Earth Day 2012 – Why Christians are Obligated to Care for the Earth

Earth Day 2012 – Why Christians are Obligated to Care for the Earth April 22, 2012
Today is Earth Day – or as most evangelicals call it – Sunday.
Part of the baggage that was imported into evangelicalism through dispensationalism is a low view of creation. It’s going to burn anyway, so why care about the earth, right? Wrong… here’s an excerpt from An Evangelical Social Gospel? (a great Earth Day gift – btw), which alludes to our responsibility to care for the earth. Happy Earth Day!
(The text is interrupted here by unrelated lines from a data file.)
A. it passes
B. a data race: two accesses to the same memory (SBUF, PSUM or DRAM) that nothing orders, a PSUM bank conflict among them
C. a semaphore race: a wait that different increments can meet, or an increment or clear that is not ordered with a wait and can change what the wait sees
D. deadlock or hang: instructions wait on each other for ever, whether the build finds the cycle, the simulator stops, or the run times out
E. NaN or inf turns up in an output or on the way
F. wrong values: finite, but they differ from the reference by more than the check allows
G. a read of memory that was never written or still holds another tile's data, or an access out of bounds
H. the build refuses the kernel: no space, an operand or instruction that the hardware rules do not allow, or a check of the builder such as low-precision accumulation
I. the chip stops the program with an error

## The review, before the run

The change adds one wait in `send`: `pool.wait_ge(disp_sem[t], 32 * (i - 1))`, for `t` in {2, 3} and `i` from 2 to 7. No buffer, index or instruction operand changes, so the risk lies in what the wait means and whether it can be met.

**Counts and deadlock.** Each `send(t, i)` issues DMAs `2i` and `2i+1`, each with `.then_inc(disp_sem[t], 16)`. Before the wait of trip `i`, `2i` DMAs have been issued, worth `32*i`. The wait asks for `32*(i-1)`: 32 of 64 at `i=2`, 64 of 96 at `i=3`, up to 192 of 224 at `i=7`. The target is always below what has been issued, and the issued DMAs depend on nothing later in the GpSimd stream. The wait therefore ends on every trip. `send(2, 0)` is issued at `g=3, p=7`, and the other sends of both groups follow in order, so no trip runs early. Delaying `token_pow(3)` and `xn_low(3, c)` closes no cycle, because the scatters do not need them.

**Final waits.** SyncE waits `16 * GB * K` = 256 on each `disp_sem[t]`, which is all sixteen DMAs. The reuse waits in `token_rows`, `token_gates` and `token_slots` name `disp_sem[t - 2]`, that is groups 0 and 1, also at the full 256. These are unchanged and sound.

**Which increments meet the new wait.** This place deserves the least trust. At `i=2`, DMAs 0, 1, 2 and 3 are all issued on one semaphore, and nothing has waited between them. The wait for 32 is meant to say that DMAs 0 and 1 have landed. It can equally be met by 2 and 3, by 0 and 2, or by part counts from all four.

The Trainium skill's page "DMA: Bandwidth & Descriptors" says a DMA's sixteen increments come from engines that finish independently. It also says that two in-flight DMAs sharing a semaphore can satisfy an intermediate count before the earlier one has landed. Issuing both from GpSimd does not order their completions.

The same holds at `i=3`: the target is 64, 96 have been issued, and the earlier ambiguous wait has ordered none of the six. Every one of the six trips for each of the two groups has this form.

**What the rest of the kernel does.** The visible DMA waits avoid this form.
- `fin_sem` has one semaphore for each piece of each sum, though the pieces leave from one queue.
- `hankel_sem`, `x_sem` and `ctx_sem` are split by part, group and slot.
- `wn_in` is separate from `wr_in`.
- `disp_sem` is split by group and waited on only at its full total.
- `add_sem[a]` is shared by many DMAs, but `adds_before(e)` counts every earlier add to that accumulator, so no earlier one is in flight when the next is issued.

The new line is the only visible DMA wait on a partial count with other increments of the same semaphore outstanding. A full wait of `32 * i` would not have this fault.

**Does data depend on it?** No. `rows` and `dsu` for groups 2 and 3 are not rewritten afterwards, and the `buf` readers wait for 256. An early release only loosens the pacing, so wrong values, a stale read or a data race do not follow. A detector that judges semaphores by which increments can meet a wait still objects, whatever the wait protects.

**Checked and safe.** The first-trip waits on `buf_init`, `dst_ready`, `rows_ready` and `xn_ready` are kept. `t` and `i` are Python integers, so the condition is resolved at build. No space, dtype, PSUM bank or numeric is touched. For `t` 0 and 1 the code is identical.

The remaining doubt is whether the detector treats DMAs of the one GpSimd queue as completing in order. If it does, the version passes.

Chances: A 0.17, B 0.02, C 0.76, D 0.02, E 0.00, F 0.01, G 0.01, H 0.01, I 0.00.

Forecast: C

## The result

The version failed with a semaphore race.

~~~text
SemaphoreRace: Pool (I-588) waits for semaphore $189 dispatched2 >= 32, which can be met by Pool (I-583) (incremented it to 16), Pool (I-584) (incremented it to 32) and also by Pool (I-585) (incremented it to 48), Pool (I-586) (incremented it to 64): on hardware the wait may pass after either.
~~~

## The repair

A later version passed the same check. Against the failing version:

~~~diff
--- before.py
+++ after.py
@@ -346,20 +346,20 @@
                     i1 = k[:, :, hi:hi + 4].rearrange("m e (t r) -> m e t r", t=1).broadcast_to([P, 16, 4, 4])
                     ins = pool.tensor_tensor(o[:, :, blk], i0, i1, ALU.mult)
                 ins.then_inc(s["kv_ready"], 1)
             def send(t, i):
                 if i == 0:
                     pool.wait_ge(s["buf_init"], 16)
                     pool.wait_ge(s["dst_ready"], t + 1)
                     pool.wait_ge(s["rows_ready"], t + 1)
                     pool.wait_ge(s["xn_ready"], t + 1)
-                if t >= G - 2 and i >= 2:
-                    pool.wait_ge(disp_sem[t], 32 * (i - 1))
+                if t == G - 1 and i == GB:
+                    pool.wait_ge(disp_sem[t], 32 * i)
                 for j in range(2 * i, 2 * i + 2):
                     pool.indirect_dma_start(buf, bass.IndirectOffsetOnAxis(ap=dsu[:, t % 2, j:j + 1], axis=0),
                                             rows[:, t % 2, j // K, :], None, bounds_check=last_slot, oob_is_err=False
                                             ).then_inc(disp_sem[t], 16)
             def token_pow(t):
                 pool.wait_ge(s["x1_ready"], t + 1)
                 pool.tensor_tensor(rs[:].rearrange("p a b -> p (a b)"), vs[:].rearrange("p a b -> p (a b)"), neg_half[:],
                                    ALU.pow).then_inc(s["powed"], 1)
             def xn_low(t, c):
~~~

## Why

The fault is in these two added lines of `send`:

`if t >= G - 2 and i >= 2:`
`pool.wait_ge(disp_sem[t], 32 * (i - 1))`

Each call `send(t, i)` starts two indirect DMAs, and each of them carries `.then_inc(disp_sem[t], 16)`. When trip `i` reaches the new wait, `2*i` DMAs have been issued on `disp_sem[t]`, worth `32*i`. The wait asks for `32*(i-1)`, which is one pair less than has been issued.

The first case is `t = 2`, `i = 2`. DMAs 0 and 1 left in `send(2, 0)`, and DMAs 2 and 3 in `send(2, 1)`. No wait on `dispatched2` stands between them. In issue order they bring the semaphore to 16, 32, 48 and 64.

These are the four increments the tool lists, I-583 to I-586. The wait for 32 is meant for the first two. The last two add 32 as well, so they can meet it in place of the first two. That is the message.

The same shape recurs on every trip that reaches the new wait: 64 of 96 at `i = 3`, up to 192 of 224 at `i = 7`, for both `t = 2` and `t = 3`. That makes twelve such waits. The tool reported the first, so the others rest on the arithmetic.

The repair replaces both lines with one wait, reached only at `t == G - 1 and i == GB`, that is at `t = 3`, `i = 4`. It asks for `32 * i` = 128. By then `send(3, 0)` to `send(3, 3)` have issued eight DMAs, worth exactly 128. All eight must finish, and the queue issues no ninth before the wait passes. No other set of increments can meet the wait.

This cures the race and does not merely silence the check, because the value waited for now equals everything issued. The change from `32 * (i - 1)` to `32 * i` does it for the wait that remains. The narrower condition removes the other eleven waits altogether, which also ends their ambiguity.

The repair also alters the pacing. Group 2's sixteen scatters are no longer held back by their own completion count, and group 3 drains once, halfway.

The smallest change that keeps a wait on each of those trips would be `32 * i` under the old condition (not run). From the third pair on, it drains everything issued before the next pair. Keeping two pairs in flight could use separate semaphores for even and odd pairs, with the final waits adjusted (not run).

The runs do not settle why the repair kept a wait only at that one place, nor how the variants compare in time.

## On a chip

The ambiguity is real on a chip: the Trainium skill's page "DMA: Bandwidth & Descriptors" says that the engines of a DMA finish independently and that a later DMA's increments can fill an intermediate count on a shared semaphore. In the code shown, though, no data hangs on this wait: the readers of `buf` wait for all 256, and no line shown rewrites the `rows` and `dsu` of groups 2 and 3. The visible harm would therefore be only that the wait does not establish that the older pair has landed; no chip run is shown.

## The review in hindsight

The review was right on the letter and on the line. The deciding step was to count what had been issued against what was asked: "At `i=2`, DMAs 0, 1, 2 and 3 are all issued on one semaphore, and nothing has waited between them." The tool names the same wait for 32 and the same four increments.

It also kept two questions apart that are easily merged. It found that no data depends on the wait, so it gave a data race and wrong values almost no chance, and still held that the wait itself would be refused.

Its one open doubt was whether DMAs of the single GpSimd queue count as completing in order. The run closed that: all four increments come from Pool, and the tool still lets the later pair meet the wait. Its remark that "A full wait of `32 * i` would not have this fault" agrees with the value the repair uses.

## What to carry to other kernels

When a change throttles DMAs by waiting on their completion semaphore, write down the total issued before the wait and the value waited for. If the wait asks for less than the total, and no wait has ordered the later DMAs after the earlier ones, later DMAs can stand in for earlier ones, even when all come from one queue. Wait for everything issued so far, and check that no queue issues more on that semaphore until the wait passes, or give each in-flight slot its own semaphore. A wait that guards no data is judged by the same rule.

“This relational view of the image of God finds great support within the early chapters of Genesis. Here we find God’s vision for human voca­tion. First, the Triune God says, “Let us make humankind in our image, according to our likeness; and let them have dominion.” That’s how it starts. Humanity comes from the community of the God-head, and is endowed with some sort of privileged status over the rest of creation. Humans are to have a limited amount of power to rule creation as God’s representative creatures. Second, God says, “Be fruitful and multiply, and fill the earth and subdue it.” To be fruitful and multiply connotes a co-creative function. We’ve been created with the potential to be co-creators with God. We can make stuff. We can even make more people. It seems to be God’s desire that humanity should take this creative power everywhere we can go. We must fill the earth and bring it under our dominion. Third, we are told in the next chapter God has put humans in the garden “to till it and keep it.” Our vocation isn’t just to rule over creation, but to keep it and care for it. We are stewards of creation. We should work with the earth and help it to bear the fruit that sustains life. We should not exploit the earth and its resources, but we should protect it and be its keeper. According to Genesis our vocation as human beings is threefold: we are to be fruitful and multiply; we are to fill the earth and subdue it by exer­cising dominion over it; we are to till the earth and keep it. These three concepts constitute the seedbed for a biblical view of human vocation.”